Is Cybersecurity In Healthcare An Impossible Dream?

Cybercrime costs the UK several billion pounds per year.  Indeed, a recent government report showed that 46% of all businesses identified at least one cyber attack in the last year, with 74% of directors regarding cyber security as a high priority issue for them.

This is a particular problem in healthcare, with a number of high profile breeches earlier this year in the industry. I wrote earlier this year about a study from Michigan State University, which found around 1,800 large data breaches in patient information over a seven-year period in the United States alone.

“Our findings underscore the critical need for increased data protection in the health care industry,” the authors say. “While the law requires health care professionals and systems to cross-share patient data, the more people who can access data, the less secure it is.”

A recent paper has mixed messages for the sector, for whilst it provides some strategies that can be deployed to shore up security, the authors also suggest that many of them may be impossible to implement.

“There are things we can do to reduce the risk but it is very hard to perfect IT security, especially given the needs of modern hospital systems to have things moving between places and increasing demand for patient-facing access,” the authors say. “To some extent, these attacks are inevitable.”

Mitigating the risk

The authors outline a number of steps that IT teams can undertake to try and prevent attacks.  These include workforce training, retaining cybersecurity expertise, patching operating systems, and reporting attacks promptly to authorities.

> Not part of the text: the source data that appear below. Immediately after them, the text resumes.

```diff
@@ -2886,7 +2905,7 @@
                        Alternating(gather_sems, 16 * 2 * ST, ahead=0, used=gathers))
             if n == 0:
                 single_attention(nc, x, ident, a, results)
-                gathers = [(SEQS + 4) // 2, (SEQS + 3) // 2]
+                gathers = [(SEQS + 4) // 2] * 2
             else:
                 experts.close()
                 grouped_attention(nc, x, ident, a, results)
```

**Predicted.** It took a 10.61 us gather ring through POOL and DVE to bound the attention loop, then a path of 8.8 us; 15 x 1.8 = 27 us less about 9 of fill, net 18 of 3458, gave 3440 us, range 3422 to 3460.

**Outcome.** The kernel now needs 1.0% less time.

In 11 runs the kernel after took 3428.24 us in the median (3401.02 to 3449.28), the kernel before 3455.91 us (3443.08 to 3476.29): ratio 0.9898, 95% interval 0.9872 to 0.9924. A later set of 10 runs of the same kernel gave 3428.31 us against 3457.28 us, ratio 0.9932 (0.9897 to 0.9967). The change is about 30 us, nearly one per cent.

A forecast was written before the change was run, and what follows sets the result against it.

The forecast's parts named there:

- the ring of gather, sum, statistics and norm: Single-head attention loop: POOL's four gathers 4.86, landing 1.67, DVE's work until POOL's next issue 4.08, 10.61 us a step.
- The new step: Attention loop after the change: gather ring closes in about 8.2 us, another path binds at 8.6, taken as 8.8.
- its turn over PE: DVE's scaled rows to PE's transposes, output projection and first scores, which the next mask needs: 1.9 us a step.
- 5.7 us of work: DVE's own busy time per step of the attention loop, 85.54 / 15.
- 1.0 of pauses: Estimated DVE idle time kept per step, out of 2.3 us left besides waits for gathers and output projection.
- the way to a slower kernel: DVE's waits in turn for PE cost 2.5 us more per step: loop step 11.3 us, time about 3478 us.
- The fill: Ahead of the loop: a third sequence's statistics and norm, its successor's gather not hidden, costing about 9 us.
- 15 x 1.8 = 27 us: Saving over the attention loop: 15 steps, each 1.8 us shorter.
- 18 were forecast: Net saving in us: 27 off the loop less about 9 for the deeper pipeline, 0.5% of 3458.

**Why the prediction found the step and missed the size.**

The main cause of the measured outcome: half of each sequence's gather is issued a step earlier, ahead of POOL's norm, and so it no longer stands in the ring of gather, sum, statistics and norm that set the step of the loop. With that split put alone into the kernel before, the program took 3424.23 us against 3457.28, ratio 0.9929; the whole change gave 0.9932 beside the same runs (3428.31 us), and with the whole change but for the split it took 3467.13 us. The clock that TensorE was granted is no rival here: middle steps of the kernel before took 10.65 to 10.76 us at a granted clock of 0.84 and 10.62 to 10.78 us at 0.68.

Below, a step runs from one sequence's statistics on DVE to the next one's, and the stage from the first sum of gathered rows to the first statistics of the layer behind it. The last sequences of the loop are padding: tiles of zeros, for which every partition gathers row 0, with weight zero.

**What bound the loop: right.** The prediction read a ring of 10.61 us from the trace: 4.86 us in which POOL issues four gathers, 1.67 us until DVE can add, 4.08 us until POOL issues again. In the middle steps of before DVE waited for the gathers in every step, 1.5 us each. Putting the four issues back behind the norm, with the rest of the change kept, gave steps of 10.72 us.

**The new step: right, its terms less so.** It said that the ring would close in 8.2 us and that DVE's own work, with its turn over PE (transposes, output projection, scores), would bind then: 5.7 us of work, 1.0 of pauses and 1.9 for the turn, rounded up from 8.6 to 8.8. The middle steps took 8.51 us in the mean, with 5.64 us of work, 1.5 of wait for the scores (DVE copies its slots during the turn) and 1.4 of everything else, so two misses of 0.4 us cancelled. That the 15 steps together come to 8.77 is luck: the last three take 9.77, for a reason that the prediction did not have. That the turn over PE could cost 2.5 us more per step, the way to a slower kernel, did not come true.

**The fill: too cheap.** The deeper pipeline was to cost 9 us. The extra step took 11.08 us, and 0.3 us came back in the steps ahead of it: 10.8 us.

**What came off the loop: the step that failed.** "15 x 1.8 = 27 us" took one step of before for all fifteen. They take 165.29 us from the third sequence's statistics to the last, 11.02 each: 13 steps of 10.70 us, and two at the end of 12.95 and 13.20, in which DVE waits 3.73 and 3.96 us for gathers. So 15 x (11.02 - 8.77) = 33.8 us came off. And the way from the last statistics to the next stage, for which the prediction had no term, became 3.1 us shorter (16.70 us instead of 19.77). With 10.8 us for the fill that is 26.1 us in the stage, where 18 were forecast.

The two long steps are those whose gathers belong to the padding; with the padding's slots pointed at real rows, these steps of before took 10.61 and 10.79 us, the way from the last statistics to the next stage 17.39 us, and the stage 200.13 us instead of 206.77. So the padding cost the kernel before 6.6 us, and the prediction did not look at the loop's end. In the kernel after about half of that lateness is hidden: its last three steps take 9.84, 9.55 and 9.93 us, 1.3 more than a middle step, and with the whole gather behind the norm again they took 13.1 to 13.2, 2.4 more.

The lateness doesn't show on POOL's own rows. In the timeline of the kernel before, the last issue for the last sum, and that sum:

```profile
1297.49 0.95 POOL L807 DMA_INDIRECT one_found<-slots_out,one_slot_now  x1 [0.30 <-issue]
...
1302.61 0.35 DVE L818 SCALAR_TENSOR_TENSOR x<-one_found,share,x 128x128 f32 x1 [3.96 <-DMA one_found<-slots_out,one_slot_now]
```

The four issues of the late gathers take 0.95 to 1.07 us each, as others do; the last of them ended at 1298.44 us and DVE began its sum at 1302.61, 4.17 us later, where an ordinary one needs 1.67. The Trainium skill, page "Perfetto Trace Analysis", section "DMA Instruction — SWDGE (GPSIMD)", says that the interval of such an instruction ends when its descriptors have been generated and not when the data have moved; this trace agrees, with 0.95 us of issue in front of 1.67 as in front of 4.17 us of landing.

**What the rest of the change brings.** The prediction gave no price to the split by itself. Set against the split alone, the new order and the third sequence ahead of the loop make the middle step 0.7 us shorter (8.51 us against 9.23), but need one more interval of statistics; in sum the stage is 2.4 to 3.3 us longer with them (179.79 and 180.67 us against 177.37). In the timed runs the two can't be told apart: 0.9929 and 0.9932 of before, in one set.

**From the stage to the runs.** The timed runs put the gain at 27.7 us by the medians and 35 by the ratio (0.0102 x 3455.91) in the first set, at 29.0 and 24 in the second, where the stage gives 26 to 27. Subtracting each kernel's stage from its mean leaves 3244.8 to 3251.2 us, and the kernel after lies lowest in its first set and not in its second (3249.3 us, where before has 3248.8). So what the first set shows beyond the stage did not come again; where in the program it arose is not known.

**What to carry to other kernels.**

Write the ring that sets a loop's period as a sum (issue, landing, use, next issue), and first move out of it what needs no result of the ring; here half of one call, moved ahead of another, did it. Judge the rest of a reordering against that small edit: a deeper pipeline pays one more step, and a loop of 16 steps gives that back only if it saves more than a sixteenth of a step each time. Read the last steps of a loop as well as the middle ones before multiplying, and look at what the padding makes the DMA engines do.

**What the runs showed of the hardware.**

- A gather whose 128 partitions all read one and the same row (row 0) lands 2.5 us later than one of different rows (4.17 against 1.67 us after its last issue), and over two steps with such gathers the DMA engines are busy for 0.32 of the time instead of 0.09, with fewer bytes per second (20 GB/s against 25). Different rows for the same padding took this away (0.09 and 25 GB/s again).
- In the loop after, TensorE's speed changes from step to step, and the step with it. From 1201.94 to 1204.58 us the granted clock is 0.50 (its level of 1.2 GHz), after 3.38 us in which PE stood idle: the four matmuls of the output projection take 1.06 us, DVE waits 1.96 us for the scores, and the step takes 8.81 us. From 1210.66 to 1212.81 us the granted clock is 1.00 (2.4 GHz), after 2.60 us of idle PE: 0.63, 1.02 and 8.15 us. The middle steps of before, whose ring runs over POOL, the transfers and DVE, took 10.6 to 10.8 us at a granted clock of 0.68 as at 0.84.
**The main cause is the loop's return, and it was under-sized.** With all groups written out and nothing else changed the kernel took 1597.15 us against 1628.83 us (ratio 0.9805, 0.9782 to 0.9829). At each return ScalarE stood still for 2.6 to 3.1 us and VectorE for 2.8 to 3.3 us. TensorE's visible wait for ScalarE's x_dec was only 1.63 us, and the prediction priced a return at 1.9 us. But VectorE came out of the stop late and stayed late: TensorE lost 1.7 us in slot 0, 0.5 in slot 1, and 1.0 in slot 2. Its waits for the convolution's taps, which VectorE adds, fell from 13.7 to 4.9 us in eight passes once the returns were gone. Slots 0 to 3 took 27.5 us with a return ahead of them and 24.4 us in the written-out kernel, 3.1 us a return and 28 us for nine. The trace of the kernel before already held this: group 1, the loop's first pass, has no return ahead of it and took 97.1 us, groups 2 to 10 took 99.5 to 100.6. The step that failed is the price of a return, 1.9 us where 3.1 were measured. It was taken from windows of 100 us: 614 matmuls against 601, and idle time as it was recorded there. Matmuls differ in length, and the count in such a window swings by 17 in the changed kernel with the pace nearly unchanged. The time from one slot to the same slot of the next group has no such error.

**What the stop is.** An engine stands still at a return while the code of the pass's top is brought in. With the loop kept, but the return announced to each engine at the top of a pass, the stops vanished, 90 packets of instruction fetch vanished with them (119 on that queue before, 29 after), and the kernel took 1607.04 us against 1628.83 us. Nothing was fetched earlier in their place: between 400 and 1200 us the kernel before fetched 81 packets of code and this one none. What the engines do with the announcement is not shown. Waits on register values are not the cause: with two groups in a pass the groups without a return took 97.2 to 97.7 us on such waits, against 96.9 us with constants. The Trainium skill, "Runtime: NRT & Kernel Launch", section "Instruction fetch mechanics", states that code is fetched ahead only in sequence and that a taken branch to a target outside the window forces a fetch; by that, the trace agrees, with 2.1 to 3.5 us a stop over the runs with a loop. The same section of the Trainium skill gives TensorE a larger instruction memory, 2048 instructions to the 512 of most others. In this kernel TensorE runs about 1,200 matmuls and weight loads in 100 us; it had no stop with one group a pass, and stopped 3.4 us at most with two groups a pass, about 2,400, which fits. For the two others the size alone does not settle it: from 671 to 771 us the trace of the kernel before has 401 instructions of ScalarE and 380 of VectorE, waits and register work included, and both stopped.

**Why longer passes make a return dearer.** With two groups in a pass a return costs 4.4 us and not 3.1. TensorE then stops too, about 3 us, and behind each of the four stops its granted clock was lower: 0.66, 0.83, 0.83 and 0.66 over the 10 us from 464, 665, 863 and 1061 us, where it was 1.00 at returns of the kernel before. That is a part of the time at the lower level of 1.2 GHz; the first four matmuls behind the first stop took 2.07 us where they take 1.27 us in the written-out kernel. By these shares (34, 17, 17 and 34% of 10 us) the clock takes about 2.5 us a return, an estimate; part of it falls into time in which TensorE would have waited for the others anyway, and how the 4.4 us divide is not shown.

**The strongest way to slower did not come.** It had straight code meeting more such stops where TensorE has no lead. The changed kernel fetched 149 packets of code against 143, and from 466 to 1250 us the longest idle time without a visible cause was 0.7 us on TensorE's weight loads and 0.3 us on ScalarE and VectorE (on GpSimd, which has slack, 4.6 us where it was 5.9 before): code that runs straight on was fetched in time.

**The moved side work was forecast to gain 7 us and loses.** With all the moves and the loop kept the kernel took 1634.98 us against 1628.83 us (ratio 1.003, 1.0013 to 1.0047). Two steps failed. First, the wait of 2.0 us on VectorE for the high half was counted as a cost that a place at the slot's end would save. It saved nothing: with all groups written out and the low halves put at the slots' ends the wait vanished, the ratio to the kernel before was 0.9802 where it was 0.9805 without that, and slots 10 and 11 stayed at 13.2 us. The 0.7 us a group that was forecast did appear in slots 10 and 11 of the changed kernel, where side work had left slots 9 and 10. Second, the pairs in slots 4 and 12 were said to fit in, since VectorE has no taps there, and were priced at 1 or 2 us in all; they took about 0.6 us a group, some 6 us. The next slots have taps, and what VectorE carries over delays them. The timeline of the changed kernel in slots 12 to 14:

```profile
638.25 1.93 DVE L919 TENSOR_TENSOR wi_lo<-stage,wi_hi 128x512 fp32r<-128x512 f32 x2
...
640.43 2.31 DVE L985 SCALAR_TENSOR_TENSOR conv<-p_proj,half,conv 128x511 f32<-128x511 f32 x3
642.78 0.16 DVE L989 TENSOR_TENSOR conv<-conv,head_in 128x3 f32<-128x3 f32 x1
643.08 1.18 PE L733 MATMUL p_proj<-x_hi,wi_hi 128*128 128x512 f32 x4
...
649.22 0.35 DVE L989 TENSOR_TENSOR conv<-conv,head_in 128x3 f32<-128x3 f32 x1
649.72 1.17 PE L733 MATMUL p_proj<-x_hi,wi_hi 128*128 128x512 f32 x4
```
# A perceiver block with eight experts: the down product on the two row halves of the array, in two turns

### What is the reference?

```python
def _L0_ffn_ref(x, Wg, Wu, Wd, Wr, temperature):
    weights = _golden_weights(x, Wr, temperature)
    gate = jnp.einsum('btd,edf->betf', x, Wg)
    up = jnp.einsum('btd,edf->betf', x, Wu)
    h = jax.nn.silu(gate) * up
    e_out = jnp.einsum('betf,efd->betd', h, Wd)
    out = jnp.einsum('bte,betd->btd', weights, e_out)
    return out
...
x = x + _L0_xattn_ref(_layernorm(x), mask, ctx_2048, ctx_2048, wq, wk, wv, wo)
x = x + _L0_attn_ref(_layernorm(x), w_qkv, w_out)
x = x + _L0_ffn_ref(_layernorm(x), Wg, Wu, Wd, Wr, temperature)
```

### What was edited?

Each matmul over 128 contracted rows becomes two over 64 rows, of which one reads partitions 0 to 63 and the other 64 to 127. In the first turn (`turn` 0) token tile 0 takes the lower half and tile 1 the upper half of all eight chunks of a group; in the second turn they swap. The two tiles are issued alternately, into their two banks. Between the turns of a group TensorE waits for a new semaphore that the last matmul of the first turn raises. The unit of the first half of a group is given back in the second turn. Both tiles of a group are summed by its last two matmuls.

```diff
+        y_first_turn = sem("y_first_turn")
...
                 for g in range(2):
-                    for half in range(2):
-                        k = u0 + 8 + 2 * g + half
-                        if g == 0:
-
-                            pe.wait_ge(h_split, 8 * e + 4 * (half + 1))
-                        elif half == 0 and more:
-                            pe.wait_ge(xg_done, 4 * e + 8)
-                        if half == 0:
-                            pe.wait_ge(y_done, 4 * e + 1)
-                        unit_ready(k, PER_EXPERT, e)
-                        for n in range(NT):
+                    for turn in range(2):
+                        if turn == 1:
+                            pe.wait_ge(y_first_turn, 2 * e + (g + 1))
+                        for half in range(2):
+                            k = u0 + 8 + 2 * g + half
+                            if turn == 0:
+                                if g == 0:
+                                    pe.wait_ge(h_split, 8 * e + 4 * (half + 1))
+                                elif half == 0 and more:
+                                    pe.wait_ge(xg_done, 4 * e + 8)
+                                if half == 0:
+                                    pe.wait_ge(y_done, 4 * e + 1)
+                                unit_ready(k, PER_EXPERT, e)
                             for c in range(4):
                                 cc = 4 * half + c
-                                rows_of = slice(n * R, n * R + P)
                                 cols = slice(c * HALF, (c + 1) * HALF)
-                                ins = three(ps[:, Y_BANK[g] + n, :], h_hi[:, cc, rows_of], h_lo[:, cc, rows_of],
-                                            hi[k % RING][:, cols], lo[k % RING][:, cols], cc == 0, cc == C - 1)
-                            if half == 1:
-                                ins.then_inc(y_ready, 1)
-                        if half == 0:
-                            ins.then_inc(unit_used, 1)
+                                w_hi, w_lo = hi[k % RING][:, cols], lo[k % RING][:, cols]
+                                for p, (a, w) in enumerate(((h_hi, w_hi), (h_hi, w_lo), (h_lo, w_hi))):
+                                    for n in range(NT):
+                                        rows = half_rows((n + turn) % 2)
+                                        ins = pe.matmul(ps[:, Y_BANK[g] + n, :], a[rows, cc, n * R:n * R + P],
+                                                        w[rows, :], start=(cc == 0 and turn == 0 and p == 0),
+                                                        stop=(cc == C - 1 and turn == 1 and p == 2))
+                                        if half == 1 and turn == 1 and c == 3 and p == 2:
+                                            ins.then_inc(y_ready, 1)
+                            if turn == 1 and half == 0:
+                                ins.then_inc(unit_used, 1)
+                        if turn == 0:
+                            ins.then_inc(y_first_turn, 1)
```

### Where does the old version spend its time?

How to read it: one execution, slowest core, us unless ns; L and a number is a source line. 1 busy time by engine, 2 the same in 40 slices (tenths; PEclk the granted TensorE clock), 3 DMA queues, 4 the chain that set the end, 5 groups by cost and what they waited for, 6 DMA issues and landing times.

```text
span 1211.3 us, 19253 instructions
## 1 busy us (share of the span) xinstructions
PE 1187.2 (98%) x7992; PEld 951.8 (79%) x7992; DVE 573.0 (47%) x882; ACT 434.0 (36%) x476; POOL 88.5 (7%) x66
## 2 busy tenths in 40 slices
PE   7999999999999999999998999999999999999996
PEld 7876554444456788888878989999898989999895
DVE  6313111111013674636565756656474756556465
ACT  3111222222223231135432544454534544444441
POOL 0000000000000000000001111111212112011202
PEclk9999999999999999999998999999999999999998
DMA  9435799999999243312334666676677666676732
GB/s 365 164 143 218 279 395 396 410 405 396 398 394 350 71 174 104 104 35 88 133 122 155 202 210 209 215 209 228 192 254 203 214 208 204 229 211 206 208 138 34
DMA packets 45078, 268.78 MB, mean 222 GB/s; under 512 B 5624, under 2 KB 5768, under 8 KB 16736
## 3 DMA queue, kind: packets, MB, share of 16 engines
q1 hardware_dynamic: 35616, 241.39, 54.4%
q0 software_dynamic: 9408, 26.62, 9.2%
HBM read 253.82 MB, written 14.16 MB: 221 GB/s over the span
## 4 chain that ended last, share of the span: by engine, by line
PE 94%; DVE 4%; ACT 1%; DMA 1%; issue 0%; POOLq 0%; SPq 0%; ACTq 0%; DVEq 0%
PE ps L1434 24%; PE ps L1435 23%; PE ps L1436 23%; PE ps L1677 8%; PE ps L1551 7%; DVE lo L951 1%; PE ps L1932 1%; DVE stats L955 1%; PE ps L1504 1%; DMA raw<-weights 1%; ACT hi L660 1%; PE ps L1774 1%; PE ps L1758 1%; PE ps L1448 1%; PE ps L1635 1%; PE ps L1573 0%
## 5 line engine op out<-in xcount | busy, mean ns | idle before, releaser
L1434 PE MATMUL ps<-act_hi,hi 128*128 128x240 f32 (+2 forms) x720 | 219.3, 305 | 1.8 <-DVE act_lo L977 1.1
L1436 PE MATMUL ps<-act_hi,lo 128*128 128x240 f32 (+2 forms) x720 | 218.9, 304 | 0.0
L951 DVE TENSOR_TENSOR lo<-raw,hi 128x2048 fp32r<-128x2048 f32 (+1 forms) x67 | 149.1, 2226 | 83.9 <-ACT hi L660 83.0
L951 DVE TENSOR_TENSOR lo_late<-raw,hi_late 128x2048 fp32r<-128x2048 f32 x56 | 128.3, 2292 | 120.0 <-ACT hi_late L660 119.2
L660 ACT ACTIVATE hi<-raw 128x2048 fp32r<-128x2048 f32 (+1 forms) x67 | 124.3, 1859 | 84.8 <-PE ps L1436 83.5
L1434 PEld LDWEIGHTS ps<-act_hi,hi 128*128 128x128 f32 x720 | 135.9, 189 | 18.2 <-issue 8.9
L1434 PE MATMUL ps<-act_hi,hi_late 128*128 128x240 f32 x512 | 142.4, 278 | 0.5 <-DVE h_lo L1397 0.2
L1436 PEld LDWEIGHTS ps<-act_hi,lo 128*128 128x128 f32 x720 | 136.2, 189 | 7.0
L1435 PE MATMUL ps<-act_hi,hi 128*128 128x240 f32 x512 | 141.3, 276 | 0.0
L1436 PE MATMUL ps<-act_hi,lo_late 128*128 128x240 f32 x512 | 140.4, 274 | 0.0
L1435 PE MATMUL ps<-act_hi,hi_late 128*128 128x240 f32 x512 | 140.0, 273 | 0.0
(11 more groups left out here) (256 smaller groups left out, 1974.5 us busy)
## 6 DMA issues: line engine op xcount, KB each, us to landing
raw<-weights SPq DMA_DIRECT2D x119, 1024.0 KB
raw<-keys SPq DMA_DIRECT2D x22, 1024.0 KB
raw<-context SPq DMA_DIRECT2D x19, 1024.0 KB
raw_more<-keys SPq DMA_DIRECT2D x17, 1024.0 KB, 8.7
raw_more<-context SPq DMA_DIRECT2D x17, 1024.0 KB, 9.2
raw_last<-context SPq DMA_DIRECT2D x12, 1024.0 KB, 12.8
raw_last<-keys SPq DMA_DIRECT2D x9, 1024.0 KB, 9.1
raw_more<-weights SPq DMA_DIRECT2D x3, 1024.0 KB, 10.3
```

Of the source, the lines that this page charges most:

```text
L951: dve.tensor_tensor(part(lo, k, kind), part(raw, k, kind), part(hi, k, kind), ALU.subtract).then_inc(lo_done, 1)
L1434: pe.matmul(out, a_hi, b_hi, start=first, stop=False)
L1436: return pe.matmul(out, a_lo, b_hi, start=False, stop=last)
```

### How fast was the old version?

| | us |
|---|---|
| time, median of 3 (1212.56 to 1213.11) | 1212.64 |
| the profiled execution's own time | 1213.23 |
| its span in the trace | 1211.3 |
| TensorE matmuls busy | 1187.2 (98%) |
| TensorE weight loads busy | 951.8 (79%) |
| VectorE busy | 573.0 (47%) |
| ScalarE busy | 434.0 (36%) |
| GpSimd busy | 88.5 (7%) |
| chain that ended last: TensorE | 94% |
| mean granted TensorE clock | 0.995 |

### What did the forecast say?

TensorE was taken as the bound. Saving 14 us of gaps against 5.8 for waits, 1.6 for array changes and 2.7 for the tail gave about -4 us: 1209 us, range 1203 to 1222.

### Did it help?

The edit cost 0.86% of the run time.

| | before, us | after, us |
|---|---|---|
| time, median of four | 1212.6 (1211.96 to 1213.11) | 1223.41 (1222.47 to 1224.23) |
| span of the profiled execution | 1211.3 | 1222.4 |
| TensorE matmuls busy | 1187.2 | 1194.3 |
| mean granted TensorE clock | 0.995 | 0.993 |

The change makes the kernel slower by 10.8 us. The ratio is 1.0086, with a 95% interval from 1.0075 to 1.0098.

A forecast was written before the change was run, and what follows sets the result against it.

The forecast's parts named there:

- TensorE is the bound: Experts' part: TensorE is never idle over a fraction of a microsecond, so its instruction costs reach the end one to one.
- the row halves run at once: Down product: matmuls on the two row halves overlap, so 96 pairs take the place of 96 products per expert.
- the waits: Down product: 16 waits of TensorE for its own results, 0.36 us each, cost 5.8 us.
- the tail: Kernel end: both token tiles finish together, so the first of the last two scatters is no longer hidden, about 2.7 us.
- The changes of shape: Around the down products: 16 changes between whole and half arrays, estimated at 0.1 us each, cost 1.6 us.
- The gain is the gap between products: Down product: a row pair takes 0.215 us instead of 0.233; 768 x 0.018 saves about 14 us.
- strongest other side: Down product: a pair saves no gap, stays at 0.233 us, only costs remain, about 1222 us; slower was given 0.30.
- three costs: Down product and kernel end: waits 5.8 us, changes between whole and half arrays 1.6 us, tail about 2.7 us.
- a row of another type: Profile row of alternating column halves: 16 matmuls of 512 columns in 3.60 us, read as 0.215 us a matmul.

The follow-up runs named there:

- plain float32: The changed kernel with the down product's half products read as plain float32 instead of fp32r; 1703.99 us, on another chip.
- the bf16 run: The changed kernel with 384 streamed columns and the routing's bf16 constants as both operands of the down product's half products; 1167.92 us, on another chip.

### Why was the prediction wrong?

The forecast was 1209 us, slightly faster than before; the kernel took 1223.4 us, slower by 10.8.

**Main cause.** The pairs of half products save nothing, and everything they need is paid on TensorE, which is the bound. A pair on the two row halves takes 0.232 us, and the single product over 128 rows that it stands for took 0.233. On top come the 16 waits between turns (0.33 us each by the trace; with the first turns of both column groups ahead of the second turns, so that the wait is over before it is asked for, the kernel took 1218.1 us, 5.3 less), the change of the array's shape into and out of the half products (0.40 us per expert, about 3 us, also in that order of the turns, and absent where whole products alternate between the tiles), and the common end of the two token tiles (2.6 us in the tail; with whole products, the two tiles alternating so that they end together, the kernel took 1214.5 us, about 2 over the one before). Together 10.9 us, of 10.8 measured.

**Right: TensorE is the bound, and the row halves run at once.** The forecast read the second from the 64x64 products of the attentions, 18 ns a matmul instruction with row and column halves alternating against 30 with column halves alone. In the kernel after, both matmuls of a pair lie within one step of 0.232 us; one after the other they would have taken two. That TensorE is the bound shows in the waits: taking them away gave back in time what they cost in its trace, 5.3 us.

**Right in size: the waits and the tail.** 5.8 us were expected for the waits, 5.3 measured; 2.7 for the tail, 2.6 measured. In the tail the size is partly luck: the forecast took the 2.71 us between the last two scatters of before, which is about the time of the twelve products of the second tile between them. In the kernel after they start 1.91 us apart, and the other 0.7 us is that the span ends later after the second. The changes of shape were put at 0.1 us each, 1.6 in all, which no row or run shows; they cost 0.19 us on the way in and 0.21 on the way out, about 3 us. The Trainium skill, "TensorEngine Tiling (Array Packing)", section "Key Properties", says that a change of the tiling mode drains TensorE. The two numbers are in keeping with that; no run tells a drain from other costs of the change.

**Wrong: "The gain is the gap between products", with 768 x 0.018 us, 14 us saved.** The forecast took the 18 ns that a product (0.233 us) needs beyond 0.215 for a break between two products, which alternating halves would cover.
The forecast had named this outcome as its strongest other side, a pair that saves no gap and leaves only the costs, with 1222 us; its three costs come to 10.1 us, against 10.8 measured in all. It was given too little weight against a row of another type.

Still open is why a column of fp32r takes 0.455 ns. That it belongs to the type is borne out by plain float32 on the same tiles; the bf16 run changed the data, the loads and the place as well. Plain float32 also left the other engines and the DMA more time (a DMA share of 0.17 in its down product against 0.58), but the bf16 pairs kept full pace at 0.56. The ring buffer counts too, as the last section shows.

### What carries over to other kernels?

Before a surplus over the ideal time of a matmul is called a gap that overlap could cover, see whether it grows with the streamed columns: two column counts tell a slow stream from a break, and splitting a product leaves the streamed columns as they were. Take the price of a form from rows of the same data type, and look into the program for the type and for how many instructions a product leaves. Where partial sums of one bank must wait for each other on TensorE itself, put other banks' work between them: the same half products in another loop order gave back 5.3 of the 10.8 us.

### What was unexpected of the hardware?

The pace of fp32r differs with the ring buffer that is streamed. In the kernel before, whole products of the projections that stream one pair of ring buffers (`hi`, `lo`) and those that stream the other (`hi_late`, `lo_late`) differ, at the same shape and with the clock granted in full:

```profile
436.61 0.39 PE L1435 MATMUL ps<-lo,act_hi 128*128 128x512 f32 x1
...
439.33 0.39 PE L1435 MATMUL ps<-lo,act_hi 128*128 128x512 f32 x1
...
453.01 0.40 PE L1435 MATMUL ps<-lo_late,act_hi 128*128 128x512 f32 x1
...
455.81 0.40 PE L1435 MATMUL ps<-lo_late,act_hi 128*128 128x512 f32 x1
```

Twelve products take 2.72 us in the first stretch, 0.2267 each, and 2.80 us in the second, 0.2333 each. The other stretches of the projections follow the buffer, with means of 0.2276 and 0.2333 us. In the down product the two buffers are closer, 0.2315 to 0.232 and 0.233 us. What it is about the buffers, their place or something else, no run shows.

They also recommend more strategic, nationwide steps, even though those may be harder to accomplish.

It’s crucial that government efforts to improve security are coordinated, as too often responses have been fragmented and disjointed.  This was certainly the case after the recent WannaCry attack, where the response was split between many different agencies.

This could involve the creation of a Joint Commission, which would have the ability to accredit hospitals according to their data security standards.  This might help to ensure the highest standards are upheld.

It’s particularly prickly in the case of ransomware attacks, for whereas it might be easy to suggest CIOs act in unison and openly state they will not pay any ransom requests, when lives are on the line it’s easy to imagine pressure mounting and their hands being forced by patients.

“If I were a hospital CEO, it’s one thing to make this pledge ex ante, but it’s another thing when you have a population of patients who need health care to stick by it,” the authors say.

Data governance is an issue of growing importance in the healthcare industry, not only in terms of data security but also in terms of good management of data that is being used to underpin the numerous machine learning applications entering the sector.

It is therefore, an issue that health officials and hospital managers will need to get to grips with sooner rather than later.